O yüzden benim ağzımdan...
◊ Cem Yılmaz bitti
◊ Cem Yılmaz artık güldürmüyor
◊ Güldürürken düşündürmüyor, gibi kesin ifadeler duyamayacaksınız.
“Farklı muamele görmeyecek ve ilk uçakla evine dönecek”
Bu sözler Avustralya Başbakanı Scott Morrison tarafından dünyanın bir numaralı raketi olan Novak Djokovic’e söylendi.

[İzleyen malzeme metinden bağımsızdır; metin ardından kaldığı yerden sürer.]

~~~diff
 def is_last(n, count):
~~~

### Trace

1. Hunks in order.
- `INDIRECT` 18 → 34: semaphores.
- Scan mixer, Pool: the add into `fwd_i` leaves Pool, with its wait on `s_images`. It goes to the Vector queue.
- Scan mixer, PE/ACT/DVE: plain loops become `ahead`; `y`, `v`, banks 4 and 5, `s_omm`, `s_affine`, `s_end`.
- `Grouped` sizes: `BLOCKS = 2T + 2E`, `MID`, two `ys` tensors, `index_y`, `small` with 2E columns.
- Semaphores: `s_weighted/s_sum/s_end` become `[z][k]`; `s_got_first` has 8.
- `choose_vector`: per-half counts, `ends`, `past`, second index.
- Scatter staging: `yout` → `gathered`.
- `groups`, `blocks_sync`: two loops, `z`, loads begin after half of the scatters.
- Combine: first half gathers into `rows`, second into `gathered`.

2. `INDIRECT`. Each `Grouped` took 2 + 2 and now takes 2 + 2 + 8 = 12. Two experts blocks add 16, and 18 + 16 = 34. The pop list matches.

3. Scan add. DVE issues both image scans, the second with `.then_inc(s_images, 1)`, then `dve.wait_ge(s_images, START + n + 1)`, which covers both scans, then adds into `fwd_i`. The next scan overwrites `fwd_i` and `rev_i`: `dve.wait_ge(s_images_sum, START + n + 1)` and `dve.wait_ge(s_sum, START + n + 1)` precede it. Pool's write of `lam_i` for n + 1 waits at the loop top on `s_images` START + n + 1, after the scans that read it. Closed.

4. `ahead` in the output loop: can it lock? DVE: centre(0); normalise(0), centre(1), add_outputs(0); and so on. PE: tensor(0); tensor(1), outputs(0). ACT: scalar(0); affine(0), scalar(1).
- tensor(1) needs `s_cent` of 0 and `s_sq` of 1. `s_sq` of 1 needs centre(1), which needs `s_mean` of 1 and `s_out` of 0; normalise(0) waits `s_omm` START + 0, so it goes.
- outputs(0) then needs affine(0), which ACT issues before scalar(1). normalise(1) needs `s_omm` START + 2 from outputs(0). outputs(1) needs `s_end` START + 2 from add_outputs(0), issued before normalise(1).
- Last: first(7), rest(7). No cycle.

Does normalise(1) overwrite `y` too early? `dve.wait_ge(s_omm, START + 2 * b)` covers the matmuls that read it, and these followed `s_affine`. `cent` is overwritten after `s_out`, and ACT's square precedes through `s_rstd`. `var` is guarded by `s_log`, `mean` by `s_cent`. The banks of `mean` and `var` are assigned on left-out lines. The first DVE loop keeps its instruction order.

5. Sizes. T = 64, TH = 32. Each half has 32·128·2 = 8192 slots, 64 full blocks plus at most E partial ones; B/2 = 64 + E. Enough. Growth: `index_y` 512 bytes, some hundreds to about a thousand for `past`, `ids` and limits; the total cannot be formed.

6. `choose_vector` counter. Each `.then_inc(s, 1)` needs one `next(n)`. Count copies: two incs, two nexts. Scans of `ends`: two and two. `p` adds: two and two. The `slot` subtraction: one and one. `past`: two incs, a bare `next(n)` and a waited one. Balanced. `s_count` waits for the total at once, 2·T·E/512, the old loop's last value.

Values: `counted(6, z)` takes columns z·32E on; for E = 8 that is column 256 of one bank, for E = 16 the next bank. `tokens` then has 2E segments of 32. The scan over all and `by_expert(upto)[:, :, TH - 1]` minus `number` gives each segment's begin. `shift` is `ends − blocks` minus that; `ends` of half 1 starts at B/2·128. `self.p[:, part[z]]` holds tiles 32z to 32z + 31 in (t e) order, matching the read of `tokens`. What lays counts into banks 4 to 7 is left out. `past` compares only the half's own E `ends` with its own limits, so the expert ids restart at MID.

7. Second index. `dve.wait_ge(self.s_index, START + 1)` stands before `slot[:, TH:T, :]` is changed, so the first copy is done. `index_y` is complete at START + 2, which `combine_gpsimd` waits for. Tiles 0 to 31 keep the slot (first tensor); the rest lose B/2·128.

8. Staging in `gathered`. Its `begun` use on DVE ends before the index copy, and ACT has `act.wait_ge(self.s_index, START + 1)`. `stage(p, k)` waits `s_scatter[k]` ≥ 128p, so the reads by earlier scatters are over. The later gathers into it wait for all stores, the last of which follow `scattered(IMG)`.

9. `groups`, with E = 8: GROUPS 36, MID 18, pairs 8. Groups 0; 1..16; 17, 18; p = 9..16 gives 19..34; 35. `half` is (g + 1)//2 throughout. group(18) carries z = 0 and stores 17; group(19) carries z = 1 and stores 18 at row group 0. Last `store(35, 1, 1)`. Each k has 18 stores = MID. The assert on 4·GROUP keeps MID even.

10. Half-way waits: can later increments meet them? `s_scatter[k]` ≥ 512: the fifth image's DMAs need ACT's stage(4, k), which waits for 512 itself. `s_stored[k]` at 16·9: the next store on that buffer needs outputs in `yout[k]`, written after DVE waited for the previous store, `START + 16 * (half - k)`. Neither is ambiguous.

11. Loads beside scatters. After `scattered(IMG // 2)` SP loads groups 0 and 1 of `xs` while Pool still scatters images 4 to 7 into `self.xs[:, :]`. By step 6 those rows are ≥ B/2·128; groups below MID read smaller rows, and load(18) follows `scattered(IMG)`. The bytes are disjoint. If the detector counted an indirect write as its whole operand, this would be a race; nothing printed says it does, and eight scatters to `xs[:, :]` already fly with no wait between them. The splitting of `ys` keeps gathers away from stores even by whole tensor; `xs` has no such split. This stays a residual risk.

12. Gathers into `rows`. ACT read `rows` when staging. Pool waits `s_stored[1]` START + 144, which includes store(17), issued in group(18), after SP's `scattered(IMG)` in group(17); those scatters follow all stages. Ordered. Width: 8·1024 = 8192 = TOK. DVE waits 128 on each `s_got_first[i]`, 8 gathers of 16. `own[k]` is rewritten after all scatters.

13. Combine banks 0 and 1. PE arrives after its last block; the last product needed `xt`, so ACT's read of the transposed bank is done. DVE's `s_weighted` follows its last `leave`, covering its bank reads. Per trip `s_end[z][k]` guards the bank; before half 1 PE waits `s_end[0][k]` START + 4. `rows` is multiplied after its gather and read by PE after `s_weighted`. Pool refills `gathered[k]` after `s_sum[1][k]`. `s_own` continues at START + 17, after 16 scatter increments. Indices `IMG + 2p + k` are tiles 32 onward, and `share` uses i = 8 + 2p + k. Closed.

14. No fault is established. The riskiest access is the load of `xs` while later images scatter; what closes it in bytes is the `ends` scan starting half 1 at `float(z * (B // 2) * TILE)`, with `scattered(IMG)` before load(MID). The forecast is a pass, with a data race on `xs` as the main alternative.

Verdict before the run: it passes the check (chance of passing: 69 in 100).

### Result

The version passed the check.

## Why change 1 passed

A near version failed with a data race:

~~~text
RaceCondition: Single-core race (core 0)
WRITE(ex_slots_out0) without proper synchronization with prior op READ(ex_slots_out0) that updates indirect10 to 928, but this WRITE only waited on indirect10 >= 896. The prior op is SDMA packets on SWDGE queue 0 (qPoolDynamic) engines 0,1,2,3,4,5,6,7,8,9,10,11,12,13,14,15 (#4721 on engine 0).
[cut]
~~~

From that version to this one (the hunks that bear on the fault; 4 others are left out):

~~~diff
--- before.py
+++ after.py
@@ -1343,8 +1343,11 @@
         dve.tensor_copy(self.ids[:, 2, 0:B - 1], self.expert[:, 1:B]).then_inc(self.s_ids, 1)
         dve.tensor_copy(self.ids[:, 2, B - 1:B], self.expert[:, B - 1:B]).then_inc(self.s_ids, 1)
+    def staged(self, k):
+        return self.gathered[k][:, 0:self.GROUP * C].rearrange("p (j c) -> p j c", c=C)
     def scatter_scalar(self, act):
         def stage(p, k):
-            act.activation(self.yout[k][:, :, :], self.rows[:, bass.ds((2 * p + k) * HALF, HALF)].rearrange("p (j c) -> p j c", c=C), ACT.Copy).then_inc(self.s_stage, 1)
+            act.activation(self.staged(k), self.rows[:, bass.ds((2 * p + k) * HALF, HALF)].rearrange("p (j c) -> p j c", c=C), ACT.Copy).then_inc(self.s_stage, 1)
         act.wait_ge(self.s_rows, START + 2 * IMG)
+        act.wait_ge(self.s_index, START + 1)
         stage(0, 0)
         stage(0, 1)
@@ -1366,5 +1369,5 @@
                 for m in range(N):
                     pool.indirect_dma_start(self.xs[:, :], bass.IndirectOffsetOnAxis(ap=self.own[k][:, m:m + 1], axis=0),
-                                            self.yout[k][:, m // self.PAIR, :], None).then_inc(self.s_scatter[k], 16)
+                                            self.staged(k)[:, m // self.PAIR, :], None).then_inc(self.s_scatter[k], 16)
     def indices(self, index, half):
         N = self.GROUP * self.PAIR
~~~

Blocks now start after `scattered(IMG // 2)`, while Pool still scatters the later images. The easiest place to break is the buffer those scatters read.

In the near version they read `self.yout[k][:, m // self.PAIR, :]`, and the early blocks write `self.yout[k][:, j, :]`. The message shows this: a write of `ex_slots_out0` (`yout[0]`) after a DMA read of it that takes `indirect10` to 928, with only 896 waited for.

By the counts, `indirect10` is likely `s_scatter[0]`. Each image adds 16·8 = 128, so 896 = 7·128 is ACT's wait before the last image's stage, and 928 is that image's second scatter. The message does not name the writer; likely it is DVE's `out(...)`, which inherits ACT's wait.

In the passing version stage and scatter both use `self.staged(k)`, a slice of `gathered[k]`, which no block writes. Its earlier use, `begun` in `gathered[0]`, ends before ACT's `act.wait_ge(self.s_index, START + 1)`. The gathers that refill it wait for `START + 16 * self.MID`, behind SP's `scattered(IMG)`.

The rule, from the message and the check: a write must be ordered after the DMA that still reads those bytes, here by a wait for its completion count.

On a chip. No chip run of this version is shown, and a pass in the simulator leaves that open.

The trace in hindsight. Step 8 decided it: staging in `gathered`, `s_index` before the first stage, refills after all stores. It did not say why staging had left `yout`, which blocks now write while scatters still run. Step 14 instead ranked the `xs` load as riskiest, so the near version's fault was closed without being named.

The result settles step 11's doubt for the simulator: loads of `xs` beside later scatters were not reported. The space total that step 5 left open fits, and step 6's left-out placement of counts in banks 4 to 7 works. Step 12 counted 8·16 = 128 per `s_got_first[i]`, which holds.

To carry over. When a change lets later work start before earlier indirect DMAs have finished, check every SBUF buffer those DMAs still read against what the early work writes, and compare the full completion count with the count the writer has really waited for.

17 Ocak’ta başlayacak olan Avustralya Açık turnuvasına katılmak için ülkeye gelen ünlü raket sorunsuz bir şekilde içeriye alınacağını sanıyordu fakat işler tam tersi yönde gelişti.
Aşı karşıtı Djokovic’in, Avustralya Açık yönetiminden aldığı ‘tıbbi muafiyet’ hakkı başbakan tarafından iptal edildi.
Sonuç olarak Djokovic 10 saate yakın bir süre havalimanında bekletildi.
Eğer Djokovic aşı olmamasına rağmen o turnuvaya alınsaydı, benim muafiyetim var diye ortalıkta elini kolunu sallayarak gezseydi bu yepyeni bir cahiliyet döneminin başlangıcı olurdu.
Emsal gösterirdi bu kararı aşı karşıtları.
◊ “Djokovic girdi, ben niye giremiyorum” diyenler çıkardı.
◊ “Ünlü olunca muaf tutuyorsunuz” ama derlerdi.
◊ “Tenisçi mi olmamız lazım aşı karşıtlığımızın kabul görmesi için” derlerdi.
Tenis severler Djokovic’siz bir turnuva izleyecekler ama günün sonunda çok da iyi oldu, çok da güzel oldu.